## REQUIRED ACTION
Your task is to find every line in the records that holds the string "sems" and copy it.

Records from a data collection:
===============

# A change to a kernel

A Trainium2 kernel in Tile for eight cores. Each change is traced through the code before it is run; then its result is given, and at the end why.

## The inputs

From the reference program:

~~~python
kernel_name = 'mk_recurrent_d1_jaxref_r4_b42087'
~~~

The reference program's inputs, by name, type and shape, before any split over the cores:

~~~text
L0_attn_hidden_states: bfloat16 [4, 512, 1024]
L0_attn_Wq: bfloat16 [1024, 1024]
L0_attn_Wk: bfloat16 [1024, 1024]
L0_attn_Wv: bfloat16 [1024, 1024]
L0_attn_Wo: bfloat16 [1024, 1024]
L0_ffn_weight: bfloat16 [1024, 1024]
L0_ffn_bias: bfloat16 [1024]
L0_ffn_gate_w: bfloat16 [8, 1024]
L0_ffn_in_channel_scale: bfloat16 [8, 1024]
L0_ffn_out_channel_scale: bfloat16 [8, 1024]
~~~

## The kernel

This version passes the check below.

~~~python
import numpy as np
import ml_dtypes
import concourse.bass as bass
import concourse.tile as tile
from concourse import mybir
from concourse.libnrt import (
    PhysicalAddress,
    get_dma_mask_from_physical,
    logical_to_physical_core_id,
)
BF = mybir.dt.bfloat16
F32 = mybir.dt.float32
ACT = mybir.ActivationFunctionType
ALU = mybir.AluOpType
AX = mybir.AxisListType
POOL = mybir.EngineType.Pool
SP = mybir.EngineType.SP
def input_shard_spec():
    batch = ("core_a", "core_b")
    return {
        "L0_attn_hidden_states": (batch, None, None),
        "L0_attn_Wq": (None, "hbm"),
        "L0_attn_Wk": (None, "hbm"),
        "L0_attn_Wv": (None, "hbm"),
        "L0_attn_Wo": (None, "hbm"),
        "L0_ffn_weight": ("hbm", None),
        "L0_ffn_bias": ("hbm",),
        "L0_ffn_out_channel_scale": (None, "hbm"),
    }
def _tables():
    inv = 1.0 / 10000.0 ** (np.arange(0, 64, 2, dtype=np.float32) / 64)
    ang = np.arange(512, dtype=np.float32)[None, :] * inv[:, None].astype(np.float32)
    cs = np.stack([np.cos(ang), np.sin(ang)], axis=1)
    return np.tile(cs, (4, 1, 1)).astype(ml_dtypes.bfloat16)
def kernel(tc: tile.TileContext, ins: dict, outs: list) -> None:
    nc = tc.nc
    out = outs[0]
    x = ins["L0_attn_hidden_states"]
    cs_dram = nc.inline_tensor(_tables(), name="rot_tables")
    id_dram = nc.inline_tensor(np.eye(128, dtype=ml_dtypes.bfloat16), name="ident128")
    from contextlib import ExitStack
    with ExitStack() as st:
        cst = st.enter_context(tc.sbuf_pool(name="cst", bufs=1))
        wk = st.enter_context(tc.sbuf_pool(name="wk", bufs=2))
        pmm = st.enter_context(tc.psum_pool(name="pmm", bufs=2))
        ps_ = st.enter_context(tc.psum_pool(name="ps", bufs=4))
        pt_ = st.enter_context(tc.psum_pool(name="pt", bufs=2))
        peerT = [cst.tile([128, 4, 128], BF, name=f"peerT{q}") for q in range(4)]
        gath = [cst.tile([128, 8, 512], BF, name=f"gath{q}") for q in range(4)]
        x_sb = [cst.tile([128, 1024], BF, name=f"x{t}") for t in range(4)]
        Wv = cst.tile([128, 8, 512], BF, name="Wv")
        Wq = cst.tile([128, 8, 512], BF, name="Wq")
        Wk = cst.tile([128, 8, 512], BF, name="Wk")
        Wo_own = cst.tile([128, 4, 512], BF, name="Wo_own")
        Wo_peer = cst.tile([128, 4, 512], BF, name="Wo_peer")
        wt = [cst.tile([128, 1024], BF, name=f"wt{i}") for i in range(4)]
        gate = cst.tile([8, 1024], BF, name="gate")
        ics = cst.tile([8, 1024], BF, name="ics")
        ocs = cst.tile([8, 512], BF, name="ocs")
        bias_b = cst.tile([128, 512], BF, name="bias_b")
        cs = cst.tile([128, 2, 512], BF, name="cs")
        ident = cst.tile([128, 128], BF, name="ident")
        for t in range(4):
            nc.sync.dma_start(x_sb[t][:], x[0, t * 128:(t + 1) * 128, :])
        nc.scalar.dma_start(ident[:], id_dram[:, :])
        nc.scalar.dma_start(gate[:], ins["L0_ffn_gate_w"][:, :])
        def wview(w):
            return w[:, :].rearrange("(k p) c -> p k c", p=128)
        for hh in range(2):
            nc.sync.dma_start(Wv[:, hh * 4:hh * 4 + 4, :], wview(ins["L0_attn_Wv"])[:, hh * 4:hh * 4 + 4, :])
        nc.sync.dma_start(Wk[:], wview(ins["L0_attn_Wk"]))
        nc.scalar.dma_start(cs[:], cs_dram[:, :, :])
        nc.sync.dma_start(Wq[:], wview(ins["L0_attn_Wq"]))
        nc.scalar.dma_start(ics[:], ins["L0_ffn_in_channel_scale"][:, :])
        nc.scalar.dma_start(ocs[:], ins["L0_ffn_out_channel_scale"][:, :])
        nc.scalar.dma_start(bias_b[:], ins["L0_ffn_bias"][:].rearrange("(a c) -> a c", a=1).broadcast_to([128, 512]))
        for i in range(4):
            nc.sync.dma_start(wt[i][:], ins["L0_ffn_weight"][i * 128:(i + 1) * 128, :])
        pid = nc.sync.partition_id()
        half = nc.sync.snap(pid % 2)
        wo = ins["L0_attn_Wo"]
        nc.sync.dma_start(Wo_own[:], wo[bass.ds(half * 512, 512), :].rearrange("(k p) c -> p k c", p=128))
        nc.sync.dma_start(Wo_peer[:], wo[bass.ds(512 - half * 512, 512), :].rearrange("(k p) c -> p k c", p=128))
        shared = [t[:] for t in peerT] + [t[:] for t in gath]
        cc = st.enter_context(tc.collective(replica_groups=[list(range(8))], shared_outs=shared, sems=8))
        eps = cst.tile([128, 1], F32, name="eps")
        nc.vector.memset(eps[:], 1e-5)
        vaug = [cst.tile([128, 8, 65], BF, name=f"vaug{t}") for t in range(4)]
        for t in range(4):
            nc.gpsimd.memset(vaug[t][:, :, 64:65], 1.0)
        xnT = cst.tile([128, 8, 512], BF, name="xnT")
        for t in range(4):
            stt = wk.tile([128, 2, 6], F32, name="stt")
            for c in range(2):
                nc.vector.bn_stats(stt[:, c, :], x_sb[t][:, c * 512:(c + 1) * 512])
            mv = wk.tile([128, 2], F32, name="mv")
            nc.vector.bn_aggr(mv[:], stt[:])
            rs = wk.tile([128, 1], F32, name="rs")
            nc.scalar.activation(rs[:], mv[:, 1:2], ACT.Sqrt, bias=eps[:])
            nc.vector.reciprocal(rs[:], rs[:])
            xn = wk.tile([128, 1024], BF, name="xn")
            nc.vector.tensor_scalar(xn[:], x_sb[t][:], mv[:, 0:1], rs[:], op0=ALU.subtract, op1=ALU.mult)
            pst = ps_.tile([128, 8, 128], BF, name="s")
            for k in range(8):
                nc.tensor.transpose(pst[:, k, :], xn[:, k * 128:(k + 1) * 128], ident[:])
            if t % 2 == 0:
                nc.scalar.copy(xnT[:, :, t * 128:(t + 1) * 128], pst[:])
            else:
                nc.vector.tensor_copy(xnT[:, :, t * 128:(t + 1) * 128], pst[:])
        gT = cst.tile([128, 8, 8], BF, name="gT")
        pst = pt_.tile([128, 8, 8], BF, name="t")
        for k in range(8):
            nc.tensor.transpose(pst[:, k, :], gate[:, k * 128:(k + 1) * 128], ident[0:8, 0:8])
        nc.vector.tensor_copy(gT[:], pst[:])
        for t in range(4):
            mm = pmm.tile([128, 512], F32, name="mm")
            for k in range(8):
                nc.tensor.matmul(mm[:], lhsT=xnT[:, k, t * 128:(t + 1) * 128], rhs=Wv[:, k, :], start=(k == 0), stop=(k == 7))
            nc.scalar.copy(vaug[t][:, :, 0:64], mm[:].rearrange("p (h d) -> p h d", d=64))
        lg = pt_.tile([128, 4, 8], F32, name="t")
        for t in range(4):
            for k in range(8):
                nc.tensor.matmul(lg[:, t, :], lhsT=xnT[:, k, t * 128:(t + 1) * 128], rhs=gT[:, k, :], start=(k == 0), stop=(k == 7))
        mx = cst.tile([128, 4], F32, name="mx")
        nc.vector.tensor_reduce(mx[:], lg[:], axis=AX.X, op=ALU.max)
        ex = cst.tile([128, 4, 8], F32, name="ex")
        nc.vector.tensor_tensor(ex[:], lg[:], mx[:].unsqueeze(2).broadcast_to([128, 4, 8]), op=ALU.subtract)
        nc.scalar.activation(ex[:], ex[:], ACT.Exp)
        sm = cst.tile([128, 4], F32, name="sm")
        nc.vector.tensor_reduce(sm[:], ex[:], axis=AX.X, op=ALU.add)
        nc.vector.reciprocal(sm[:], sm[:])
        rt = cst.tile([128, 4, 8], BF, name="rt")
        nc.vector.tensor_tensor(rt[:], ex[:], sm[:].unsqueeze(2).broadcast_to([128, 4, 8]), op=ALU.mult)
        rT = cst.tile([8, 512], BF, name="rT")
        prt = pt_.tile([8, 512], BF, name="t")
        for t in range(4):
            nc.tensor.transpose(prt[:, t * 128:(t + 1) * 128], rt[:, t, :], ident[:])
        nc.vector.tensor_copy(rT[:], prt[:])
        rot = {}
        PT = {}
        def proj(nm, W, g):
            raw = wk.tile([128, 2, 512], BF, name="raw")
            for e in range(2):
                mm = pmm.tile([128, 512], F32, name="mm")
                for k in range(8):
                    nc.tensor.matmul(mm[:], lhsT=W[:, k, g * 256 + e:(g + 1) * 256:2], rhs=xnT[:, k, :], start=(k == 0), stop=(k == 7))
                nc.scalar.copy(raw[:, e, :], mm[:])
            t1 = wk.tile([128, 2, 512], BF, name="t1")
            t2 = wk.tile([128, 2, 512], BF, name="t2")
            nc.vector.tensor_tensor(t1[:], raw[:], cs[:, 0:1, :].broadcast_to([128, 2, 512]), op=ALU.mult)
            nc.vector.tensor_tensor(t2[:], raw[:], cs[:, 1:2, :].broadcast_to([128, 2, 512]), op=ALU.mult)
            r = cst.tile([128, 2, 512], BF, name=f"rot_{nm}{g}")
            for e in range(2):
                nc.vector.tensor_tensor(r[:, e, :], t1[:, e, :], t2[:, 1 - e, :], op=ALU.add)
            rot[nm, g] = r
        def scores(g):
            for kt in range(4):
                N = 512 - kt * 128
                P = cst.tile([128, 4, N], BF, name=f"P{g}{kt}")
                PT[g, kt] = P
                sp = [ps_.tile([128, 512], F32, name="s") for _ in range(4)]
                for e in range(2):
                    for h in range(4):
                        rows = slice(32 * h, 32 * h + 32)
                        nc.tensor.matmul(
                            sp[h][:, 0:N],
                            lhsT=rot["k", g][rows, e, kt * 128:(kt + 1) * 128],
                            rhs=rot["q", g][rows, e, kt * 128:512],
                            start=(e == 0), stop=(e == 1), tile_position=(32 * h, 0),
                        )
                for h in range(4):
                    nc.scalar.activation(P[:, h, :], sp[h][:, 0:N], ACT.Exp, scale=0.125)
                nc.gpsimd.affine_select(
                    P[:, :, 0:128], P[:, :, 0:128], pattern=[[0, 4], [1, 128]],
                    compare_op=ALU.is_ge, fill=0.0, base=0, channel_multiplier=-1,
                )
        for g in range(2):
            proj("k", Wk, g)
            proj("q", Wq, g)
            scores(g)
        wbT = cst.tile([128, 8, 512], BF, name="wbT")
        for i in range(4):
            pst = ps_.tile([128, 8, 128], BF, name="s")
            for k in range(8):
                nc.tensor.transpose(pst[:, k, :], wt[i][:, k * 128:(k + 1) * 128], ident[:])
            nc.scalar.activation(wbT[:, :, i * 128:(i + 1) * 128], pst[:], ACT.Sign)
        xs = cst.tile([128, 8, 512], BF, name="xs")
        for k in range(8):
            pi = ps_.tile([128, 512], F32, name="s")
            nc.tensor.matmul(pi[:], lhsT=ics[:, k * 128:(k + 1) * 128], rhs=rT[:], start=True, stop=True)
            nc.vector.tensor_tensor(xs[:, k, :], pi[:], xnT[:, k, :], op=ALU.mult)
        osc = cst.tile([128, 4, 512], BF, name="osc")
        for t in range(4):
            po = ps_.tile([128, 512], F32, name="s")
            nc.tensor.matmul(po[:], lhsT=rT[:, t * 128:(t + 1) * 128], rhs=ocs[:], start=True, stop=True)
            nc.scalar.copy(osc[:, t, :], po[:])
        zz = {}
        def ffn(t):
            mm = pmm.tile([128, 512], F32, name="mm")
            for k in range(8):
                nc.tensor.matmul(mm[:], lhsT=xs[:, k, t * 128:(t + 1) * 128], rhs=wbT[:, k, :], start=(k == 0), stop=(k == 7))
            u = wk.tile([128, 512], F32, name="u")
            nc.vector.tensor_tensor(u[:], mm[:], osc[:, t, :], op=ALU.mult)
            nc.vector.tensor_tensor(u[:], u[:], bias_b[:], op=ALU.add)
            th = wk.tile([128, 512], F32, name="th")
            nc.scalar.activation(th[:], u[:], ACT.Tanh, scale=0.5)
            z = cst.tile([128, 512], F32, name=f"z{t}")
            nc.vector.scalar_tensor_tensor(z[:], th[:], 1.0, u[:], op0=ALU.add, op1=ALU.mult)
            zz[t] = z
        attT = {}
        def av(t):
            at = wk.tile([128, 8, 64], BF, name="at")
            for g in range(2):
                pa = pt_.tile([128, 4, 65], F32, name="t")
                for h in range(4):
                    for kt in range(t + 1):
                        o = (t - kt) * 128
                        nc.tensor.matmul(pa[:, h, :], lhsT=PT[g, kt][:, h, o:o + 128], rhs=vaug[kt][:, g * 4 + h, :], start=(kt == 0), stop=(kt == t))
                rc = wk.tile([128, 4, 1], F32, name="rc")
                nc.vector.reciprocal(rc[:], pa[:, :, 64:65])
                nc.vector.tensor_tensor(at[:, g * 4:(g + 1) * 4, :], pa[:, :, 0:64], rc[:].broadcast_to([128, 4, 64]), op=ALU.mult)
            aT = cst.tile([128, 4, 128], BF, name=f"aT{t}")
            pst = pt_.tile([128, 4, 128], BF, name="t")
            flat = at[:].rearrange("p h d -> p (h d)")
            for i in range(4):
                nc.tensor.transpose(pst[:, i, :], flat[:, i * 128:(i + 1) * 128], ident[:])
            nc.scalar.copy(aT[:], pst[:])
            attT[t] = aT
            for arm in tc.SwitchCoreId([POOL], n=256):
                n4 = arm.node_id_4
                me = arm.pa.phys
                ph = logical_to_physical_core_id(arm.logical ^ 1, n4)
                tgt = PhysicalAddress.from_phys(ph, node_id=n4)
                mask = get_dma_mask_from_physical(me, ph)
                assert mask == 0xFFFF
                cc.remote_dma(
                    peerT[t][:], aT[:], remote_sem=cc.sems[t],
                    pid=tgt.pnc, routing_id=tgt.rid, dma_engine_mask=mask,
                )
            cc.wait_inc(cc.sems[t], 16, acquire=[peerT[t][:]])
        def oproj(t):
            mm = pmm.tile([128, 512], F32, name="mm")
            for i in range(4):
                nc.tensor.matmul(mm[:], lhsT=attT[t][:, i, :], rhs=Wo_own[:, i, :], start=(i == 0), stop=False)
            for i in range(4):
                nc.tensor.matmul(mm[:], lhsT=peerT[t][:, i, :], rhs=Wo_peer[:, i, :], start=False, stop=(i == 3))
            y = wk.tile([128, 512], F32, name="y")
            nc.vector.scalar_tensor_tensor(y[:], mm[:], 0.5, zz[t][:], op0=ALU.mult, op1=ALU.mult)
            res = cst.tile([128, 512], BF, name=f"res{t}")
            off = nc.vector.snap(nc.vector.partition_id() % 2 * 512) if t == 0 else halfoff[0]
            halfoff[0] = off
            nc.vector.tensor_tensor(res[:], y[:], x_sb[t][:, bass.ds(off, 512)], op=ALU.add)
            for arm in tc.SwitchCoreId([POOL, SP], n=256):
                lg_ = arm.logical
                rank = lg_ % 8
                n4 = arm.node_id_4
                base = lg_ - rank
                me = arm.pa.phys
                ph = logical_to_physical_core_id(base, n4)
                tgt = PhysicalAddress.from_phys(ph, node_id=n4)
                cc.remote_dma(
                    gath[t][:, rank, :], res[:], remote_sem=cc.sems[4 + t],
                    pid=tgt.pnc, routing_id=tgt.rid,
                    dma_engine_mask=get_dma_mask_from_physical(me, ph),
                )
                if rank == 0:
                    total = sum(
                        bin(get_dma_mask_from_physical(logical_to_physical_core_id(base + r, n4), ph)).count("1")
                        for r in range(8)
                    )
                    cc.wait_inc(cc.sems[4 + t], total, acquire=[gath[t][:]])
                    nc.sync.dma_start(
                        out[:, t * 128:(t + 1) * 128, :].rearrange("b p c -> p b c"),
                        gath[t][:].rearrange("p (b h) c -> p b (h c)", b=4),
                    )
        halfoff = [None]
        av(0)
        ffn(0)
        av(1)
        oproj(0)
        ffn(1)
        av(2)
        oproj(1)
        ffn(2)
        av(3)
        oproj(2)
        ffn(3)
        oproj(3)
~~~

===============

## ANSWER FOR THIS EXERCISE
        cc = st.enter_context(tc.collective(replica_groups=[list(range(8))], shared_outs=shared, sems=8))
                    peerT[t][:], aT[:], remote_sem=cc.sems[t],
            cc.wait_inc(cc.sems[t], 16, acquire=[peerT[t][:]])
                    gath[t][:, rank, :], res[:], remote_sem=cc.sems[4 + t],
                    cc.wait_inc(cc.sems[4 + t], total, acquire=[gath[t][:]])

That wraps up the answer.